Nailing the messaging
Jeff Shafer can trace Lenovo’s World Cup aspiration to a Chinese restaurant in San Francisco.
The company’s chief commercial officer remembers sitting at a table with Lenovo CEO Yuanqing Yang, CFO Winston Cheng and VP/Global Corporate Communications Charlotte West over three years ago after an earnings call. The conversation shifted to the massive sporting events on the horizon for the U.S. (the 2026 World Cup, LA28, etc.).
“I share that with you because a lot of people think that these things come from these big proactive pitches that came from them to us, or a lengthy and expensive study about what are the properties that are out there,” Shafer told me on a call from the airport last week, “Sure, we did our due diligence, but this started with the vision of our CEO saying, ‘It’s time for Lenovo to become a different kind of company, that it is time for us to elevate our presence, to elevate our brand.’”
Fast forward to the last few weeks, and Lenovo’s core message to World Cup viewers — put simply by me here as “hey, we do a lot more than ThinkPads, folks!” — has been as steady as the drumbeat of Norway’s victory celebrations.
The ribbonboards around the field have continuously flashed the awareness branding in between the tech giant’s wordmark: Smarter AI For All. AI Solution. AI Services. AI PCs. AI Servers.
Lenovo’s deal with FIFA stands alongside its other sizeable sports relationship with Formula 1, for which it also serves as the official technology provider. Sports, along with manufacturing and retail, are the three significant pillars of the company’s future, Shafer added. It now has connections to the world’s most popular sport in soccer and what he called the world’s most technologically advanced sport in F1. And the capabilities it’s showing off now will continue to grow across sports based on the reaction it’s seeing to the World Cup deployments.

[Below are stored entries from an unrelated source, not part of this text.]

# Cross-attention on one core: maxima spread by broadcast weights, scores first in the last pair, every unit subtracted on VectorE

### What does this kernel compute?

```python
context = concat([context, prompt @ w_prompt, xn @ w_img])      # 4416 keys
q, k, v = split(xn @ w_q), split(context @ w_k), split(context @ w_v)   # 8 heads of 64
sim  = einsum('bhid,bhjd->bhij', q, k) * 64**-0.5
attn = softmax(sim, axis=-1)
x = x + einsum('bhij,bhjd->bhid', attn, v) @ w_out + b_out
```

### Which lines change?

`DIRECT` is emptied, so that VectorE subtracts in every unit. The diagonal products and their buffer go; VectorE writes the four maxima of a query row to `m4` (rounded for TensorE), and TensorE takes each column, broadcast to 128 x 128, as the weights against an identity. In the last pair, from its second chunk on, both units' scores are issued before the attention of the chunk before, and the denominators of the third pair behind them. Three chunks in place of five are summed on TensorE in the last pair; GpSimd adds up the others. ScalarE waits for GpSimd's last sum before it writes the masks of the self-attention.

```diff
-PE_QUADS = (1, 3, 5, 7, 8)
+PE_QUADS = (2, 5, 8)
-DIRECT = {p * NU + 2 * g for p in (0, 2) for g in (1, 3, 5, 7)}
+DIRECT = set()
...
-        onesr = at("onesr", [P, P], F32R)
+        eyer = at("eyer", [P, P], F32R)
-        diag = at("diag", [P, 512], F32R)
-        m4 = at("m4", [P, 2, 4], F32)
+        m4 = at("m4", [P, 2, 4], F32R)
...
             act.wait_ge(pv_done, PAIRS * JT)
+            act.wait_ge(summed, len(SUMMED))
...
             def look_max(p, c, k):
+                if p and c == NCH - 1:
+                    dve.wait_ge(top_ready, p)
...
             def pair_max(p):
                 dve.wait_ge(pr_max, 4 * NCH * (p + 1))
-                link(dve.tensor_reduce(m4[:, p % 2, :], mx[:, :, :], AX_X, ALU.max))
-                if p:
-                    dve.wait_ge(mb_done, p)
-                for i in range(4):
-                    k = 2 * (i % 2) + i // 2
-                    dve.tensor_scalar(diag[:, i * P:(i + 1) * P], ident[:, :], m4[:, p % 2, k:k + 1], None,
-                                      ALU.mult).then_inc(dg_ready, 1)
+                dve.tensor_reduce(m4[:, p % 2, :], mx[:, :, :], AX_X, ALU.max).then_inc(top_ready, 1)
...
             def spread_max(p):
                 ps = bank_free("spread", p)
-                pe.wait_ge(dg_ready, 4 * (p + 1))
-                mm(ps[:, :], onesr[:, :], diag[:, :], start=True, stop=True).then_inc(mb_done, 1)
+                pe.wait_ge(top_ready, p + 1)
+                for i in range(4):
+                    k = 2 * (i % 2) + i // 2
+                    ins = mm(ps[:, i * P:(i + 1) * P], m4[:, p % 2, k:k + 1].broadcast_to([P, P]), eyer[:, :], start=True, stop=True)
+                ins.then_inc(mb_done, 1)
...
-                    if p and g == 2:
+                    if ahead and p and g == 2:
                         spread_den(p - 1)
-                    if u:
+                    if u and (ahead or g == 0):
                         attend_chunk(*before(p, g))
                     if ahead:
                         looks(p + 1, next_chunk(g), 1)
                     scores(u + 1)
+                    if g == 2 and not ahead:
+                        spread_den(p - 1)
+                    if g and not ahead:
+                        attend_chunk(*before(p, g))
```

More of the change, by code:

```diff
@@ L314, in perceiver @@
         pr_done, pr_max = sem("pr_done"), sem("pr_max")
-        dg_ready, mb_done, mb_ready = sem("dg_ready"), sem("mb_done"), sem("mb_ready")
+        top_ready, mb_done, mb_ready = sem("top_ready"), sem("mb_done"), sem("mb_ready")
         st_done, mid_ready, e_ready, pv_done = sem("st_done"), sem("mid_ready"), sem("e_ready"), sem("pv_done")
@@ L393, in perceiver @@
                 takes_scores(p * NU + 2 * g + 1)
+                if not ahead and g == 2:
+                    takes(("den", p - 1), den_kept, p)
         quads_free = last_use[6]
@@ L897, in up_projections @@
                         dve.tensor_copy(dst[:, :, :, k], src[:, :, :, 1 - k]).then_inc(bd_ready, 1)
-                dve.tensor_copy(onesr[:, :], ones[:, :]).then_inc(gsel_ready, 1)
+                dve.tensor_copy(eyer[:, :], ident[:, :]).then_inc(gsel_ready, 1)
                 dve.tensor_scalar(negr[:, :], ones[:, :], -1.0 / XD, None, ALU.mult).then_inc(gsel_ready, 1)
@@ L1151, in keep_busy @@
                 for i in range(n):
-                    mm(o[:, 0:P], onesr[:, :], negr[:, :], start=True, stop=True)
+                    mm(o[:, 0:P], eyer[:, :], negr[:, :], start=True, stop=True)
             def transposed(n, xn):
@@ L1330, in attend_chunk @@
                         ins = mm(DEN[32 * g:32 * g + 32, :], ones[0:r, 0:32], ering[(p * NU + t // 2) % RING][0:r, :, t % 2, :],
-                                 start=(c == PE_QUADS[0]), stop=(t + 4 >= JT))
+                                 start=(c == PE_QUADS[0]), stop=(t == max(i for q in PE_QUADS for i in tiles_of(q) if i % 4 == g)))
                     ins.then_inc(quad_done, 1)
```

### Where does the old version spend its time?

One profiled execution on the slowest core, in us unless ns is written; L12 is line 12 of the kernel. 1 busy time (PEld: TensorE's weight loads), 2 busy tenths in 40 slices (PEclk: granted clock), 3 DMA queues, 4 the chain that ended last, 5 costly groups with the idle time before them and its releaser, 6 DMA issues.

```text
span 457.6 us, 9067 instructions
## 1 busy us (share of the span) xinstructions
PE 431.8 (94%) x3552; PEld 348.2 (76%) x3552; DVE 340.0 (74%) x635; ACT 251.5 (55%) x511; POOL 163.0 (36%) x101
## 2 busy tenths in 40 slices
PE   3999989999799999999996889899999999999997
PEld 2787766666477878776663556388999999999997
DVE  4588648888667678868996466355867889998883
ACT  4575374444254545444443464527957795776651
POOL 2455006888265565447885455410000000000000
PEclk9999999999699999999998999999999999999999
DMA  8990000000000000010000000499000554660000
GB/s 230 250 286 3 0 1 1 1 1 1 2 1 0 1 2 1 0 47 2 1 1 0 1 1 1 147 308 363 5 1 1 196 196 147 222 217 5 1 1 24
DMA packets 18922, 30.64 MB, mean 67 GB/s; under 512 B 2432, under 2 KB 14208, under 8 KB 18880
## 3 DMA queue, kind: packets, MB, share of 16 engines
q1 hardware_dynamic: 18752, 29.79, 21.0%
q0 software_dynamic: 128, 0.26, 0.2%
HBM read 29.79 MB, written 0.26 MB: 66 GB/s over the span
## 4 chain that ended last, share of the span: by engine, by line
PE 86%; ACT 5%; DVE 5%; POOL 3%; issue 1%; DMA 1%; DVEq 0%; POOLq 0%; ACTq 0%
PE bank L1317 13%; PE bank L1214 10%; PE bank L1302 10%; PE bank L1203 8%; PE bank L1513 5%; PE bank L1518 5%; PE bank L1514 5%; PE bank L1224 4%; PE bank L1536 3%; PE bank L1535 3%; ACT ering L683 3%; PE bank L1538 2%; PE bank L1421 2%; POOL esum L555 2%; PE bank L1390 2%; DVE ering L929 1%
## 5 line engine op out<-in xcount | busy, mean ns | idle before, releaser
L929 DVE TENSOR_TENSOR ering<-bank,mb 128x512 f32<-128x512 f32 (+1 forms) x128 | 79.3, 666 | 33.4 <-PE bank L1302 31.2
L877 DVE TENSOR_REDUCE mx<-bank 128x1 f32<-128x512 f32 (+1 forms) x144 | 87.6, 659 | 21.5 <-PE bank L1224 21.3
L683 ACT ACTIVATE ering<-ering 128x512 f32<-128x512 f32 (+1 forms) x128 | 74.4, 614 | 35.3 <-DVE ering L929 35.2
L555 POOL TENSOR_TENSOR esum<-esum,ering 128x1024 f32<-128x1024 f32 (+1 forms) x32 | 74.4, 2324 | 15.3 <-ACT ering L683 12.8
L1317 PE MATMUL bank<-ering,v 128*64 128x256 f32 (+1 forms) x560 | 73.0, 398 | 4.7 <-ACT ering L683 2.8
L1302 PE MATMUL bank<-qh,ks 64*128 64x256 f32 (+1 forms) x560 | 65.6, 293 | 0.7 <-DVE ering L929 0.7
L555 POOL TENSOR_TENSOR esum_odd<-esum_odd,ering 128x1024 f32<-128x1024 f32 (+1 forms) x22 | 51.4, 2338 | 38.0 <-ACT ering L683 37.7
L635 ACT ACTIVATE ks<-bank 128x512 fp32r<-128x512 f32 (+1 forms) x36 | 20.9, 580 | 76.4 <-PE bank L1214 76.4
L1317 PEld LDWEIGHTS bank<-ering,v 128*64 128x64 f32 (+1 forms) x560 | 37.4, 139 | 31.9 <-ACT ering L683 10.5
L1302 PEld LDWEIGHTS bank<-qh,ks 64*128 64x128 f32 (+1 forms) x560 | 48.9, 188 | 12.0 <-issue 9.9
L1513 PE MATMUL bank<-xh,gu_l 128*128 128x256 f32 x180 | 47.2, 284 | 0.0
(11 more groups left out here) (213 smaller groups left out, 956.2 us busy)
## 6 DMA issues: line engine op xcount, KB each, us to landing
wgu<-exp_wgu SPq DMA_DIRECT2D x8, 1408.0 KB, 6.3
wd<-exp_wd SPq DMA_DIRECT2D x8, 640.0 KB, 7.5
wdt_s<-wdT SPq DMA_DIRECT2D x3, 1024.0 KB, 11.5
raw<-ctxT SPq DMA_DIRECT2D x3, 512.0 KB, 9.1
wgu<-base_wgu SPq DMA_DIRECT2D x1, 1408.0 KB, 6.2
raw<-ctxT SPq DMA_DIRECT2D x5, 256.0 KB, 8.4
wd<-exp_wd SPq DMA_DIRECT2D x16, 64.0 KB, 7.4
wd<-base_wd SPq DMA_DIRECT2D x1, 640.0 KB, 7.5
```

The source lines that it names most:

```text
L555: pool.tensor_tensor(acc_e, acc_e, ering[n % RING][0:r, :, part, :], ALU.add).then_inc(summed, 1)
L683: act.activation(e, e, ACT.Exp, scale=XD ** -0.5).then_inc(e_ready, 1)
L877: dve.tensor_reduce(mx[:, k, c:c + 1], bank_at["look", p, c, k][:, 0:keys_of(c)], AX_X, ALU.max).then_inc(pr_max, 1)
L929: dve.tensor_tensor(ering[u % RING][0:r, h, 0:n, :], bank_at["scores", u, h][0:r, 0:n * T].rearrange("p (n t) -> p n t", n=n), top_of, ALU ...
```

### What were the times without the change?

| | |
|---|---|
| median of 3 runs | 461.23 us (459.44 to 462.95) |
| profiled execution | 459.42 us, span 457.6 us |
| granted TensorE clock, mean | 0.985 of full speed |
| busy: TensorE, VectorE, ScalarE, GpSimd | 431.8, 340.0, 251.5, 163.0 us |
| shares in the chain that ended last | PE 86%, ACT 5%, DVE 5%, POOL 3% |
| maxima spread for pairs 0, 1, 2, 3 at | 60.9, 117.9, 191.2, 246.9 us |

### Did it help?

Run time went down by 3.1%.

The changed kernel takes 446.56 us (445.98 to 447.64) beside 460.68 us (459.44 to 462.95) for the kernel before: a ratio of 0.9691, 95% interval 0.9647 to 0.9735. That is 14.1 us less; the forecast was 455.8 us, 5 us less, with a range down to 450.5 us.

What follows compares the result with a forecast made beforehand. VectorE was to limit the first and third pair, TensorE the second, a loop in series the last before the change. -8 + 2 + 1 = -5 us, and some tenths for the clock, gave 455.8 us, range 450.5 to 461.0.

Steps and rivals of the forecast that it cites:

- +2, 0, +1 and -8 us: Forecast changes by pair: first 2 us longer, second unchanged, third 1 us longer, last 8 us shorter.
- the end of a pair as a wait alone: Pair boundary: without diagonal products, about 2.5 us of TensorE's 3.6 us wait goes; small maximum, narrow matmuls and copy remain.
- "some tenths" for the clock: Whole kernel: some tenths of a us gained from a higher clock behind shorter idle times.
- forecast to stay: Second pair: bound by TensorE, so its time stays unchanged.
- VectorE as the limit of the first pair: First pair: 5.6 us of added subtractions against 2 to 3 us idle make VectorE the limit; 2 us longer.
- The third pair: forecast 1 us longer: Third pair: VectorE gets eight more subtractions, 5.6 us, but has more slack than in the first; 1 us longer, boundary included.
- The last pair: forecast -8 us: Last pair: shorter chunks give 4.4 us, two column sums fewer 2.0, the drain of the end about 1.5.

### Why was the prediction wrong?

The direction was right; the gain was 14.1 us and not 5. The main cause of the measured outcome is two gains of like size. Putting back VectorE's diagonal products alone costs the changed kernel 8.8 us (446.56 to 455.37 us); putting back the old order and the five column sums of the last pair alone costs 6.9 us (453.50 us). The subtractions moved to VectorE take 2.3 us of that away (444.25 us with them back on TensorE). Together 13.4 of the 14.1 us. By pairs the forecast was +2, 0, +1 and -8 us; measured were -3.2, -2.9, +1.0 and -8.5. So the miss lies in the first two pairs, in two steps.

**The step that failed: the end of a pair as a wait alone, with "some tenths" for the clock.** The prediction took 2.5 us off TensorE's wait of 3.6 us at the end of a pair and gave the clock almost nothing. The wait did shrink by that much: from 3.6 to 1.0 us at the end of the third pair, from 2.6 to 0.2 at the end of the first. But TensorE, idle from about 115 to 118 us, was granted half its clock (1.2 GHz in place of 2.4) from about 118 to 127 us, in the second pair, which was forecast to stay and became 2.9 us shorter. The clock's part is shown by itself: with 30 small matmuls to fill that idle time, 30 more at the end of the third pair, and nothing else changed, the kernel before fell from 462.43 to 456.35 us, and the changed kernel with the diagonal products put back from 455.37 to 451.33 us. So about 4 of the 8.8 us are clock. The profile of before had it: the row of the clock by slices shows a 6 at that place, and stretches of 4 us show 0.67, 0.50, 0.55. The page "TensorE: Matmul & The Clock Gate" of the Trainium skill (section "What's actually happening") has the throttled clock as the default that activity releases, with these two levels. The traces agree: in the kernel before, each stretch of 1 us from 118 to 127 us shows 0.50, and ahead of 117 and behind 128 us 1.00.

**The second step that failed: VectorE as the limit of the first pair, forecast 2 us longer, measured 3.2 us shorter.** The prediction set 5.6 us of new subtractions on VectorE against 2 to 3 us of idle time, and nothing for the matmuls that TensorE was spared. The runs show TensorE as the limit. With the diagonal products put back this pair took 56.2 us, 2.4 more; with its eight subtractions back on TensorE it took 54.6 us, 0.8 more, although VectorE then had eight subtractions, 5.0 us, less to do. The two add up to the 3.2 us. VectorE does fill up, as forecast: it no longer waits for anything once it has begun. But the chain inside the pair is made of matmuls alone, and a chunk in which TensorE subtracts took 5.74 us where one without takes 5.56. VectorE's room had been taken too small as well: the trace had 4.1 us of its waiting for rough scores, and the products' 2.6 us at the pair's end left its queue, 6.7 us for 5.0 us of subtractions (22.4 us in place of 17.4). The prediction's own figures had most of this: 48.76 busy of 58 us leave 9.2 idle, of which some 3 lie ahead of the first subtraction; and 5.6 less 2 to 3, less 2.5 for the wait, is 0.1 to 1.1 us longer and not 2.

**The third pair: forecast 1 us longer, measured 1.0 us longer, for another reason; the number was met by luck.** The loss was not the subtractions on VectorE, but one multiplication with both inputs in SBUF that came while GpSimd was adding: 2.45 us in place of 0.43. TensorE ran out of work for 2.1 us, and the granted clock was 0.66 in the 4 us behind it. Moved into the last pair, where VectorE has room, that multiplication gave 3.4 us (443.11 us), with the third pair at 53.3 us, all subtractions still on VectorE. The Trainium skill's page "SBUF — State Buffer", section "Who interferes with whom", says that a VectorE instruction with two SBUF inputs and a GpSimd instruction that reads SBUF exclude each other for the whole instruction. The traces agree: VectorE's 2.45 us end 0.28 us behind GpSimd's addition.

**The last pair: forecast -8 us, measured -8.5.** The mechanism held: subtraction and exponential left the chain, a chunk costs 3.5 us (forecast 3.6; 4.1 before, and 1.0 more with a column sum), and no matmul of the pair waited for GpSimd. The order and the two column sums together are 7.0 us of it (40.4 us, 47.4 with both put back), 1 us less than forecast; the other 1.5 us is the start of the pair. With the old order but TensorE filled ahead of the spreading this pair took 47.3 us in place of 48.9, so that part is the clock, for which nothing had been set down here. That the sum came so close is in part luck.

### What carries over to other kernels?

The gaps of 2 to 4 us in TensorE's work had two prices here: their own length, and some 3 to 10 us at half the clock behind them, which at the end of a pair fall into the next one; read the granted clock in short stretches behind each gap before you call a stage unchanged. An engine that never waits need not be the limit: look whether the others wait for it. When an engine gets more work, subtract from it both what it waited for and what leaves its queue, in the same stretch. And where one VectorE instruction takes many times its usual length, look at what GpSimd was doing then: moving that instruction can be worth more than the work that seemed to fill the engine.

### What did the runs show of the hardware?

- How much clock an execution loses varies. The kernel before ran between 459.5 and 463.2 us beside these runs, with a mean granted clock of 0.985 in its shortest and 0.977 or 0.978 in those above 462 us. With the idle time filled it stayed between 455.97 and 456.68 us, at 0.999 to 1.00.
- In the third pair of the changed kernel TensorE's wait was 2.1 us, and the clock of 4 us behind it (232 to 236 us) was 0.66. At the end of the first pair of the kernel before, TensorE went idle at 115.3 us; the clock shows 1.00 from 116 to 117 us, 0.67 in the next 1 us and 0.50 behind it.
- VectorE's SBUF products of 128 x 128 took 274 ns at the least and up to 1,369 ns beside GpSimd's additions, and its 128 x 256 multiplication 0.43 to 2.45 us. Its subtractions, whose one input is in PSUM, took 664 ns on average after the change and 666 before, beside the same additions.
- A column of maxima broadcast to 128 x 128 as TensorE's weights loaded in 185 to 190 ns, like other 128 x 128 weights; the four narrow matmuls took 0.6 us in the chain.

“We’ve gotten obviously a lot of outreach ... from other sports teams, entities, leagues, etc., who see that we are able to bring technology to the fore in a way that seems to be making sense to the organizations involved to the broadcasters evolved and to the fans,” Shafer said. “So we definitely see a lot of appetite for what we’re doing.”
===
More from Sports Business Journal
===
Start your day with SBJ Morning Buzzcast, bringing you the hottest stories in sports business every morning in under 15 minutes. Sign up for SBJ’s free newsletters, and dive deeper inside the industry with all the latest sports business news here.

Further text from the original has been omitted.